4) Échanges extérieurs : un solde italien inférieur d’un point et demi de PIB à celui de la France à l’arrivée de Giorgia Meloni, mais supérieur de deux points deux ans après.

5) Taux d’intérêt : une inquiétude des marchés accrue pour la France, moins forte pour l’Italie

6) Popularité : un taux d’approbation plus élevé et une assise électorale plus solide pour Meloni
Les résultats économiques et financiers encourageants de l’Italie depuis deux ans ne lui valent pas seulement une amélioration du jugement des marchés financiers -au lieu d’une détérioration pour la France. Ils semblent aussi contribuer à une meilleure appréciation par les électeurs de l’action de Giorgia Meloni que de celle d’Emmanuel Macron.
Les cotes de popularité des deux chefs politiques se sont détériorées sur deux ans, mais celle de Giorgia Meloni est restée nettement supérieure à celle d’Emmanuel Macron.
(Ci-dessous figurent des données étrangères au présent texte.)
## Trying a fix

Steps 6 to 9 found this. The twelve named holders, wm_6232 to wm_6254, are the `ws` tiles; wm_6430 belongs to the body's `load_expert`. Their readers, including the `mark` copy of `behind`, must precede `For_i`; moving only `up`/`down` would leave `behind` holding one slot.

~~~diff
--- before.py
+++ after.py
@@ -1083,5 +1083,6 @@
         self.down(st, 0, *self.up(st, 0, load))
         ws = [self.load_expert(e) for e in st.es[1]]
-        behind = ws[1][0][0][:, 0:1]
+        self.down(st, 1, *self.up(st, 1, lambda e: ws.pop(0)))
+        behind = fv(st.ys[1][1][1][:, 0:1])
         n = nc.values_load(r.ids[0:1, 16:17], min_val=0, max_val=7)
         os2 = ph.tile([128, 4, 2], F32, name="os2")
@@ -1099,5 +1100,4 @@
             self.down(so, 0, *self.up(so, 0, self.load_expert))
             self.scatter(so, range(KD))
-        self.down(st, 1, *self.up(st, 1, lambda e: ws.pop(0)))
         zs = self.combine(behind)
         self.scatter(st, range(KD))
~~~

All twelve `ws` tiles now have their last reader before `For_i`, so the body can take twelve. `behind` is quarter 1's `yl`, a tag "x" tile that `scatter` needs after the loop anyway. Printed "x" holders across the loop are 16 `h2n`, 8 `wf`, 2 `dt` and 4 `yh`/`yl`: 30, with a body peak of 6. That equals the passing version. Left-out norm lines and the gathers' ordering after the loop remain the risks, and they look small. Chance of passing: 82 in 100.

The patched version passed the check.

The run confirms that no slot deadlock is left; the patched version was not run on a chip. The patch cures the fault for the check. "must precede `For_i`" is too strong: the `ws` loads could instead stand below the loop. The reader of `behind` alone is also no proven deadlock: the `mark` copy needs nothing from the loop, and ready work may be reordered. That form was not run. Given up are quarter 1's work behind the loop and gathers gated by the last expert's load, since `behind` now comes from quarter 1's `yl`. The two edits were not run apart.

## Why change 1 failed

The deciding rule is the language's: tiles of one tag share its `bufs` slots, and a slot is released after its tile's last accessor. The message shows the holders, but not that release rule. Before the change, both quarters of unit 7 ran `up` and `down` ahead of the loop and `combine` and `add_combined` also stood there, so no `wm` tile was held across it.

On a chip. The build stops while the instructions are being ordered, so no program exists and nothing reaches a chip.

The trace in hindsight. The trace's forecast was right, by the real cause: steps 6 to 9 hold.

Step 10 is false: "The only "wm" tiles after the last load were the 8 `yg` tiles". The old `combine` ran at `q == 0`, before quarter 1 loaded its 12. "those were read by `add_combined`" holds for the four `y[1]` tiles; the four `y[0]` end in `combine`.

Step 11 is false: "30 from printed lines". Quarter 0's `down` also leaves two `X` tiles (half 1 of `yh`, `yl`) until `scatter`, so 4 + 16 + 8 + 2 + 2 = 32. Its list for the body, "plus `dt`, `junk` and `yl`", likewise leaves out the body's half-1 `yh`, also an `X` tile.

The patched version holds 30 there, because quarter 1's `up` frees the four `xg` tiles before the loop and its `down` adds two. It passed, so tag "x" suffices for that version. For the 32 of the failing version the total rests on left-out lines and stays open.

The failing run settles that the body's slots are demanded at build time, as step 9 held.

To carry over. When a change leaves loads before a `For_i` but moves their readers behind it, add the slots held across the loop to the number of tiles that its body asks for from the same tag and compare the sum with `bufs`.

Surtout, la coalition électorale conduite par Giorgia Meloni semble faire preuve d’une grande stabilité, avec des intentions de vote se maintenant au niveau du résultat obtenu en 2022 (43-44 % des voix). Ce n’est pas du tout le cas en France : les partis du centre et de la droite classique, soutiens actuels de François Bayrou, ont obtenu 41,4 % des voix au 1er tour des législatives de juin 2022, mais seulement 33,1 % au premier tour en juin 2024 ; ils ne recueilleraient plus que 30 % des intentions de vote en février 2025.

Pour conclure, on admettra volontiers que le match Italie-France n’est qu’à moitié joué. La dette publique reste un plus gros point de faiblesse pour l’Italie que pour la France, de même que la démographie. Mais les données qui précèdent pourraient être matière à réflexion pour les entrepreneurs de notre pays.